Рублев | страница 117
Но сам призыв галичского князя к народу, призыв, нашедший отклик, весьма показателен.
Его повторил и сын Юрия — Шемяка в 1446 году.
Юрий и его сын явно использовали недовольство масс угнетателями, сыграли на чувствах притесненных людей.
Не так важно, что галичские князья не думали всерьез опираться на ратников «в овечьих шкурах».
Важно, что смерды и ремесленники готовы были стать ратниками, готовы были свести стародавние счеты с вековечными врагами внутри самой русской земли.

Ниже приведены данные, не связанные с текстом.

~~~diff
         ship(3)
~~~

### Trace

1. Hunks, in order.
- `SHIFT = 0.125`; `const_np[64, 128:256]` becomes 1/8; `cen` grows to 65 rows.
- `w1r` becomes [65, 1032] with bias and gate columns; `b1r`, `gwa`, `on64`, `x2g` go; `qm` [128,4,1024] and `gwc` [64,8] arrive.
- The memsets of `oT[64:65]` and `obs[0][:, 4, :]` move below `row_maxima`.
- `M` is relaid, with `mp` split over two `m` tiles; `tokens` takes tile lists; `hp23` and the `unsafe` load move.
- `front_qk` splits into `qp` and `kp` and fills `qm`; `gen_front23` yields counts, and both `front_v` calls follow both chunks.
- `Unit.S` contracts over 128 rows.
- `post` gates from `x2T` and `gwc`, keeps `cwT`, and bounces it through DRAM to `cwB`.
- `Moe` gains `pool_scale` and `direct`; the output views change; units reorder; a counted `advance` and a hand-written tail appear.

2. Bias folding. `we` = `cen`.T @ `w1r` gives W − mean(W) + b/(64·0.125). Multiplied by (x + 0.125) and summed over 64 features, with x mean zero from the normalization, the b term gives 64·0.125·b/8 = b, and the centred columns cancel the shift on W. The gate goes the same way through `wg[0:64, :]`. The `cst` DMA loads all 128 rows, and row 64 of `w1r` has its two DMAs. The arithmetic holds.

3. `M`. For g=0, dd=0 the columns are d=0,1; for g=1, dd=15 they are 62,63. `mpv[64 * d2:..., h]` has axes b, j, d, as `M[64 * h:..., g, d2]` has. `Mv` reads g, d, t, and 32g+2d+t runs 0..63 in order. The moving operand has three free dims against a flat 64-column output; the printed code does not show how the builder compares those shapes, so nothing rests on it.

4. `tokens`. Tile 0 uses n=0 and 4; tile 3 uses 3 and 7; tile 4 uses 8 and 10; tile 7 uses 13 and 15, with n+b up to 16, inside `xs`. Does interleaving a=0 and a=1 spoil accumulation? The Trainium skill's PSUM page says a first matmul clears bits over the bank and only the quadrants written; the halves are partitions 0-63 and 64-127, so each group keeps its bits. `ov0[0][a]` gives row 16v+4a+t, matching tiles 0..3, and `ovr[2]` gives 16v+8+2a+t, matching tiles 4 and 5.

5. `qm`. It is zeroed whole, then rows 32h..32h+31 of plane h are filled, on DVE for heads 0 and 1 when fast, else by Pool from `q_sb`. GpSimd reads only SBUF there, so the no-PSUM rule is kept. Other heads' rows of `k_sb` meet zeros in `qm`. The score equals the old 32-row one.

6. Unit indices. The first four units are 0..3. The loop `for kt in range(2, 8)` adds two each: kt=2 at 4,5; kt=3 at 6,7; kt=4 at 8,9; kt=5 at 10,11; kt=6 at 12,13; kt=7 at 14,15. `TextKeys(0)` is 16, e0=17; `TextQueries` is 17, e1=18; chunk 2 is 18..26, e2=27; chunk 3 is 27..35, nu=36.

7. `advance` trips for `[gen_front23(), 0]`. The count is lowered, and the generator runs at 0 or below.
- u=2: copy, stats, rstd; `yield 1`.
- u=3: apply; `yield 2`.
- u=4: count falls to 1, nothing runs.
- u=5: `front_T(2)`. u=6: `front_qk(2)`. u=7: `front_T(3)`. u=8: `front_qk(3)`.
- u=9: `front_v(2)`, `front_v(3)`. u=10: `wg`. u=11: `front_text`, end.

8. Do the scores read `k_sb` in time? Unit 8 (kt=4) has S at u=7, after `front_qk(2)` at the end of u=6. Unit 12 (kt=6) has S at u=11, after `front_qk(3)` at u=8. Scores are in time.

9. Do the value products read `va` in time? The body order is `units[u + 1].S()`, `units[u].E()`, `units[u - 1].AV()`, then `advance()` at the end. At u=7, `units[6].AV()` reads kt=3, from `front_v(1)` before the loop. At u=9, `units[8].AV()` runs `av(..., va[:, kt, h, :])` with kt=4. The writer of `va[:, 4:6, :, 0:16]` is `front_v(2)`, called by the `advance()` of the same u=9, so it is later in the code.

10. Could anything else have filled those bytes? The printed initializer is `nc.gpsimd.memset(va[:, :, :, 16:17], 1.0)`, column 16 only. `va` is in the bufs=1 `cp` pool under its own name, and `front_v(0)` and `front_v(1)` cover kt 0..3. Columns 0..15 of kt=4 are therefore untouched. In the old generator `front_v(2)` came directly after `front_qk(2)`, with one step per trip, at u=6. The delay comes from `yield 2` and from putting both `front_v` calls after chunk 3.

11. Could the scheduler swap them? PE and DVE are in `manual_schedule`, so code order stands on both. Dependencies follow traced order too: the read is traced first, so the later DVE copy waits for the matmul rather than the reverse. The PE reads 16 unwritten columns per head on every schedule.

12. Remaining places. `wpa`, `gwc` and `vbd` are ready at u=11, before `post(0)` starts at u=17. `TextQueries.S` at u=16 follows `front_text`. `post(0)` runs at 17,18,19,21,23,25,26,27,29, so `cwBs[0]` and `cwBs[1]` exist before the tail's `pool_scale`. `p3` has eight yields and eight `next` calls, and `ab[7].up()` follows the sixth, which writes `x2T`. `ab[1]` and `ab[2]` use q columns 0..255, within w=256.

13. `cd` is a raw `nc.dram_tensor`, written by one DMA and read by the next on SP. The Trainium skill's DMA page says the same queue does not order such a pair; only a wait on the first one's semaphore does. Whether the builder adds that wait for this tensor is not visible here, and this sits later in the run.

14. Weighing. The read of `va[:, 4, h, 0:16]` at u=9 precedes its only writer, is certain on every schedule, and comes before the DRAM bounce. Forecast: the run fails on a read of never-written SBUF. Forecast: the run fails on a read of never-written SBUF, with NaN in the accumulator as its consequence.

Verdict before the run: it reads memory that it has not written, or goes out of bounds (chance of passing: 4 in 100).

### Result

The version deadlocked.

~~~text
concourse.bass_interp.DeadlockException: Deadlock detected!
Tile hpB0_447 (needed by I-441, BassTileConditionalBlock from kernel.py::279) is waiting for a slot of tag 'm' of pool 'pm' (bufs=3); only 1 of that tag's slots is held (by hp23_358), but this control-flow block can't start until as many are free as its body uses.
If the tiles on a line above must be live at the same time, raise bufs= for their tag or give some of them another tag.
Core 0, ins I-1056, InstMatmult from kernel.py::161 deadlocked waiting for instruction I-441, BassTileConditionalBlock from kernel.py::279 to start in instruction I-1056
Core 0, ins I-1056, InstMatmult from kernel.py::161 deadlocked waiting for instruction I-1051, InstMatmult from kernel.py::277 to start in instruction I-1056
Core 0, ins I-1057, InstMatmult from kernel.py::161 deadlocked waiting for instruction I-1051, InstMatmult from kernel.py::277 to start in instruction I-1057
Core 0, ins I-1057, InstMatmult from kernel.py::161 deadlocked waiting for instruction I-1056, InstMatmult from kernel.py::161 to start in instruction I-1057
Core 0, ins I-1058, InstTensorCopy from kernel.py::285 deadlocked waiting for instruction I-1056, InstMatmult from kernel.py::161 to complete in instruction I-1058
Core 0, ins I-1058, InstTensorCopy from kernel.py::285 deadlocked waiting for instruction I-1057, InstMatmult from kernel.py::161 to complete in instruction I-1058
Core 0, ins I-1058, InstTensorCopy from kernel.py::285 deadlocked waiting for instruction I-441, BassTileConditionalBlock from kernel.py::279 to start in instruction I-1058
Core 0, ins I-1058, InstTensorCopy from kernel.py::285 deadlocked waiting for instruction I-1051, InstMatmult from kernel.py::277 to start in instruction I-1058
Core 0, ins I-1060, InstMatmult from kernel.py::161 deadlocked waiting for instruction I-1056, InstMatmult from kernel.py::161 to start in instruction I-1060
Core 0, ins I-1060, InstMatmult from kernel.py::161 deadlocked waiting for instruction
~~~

В годы феодальной распри народ пользуется всяким случаем, чтобы дать выход ненависти к «знатным» и «родовитым». Конечно, между 1425 и 1428 годами, в пору «ссоры» Москвы с Галичем, такие случаи выпадают часто.
«Чернь» отстаивает свои интересы, поддерживая то одну, то другую борющиеся стороны, эксплуатируя вынужденную «мягкость» господ, но очень редко, видимо, открыто сопротивляясь уплате налогов, долгов, выполнению повинностей и т. д.
Тем не менее «шатание» с 1425 года должно становиться все более зримым, ощутимым, опасным.
Вдобавок к этому в 1425 году происходит еще одно событие, чрезвычайное по своим последствиям, подготовившее, по существу, отпадение южной Руси от центральной.
Великий литовский князь Витовт добивается, наконец, осуществления давней мечты: собор русских епископов еще при жизни князя Василия Дмитриевича ставит киевским митрополитом угодного Витовту болгарина Григория Цамблака. Возникают две митрополии.
Это грозит распадением единой русской церкви, да со временем к нему и приводит.
В те же годы на страну снова обрушиваются голод, а потом новая эпидемия.
Стихийные бедствия, от которых еле оправились, естественно, должны усиливать социальную рознь, ожесточать людей, толкать «чернь» на отчаянное сопротивление поборам.
Вот действительность, какую наблюдает Андрей Рублев в годы работы в Свято-Троицком монастыре.
Тут не захочешь, а задумаешься о причинах «неустройства» мира, обеспокоишься за судьбу родины и русского человека.
Не захочешь, а будешь искать смысл бытия, будешь пытаться понять движущие человечеством законы.
И уж непременно вспомнишь желание Сергия Радонежского, чтобы «страх ненавистной розни мира сего» люди побеждали «созерцанием святой троицы», как образца согласия, залога возможности такого согласия в торжестве христианской веры.
Вспомнишь!
Время нового и очень сильного обострения внутреннего положения в великом княжестве, время вспыхнувших с новой силой противоречий между бедным и богатым, между правым и сильным, неминуемо должно было дать новый, мощный толчок творческой мысли Рублева.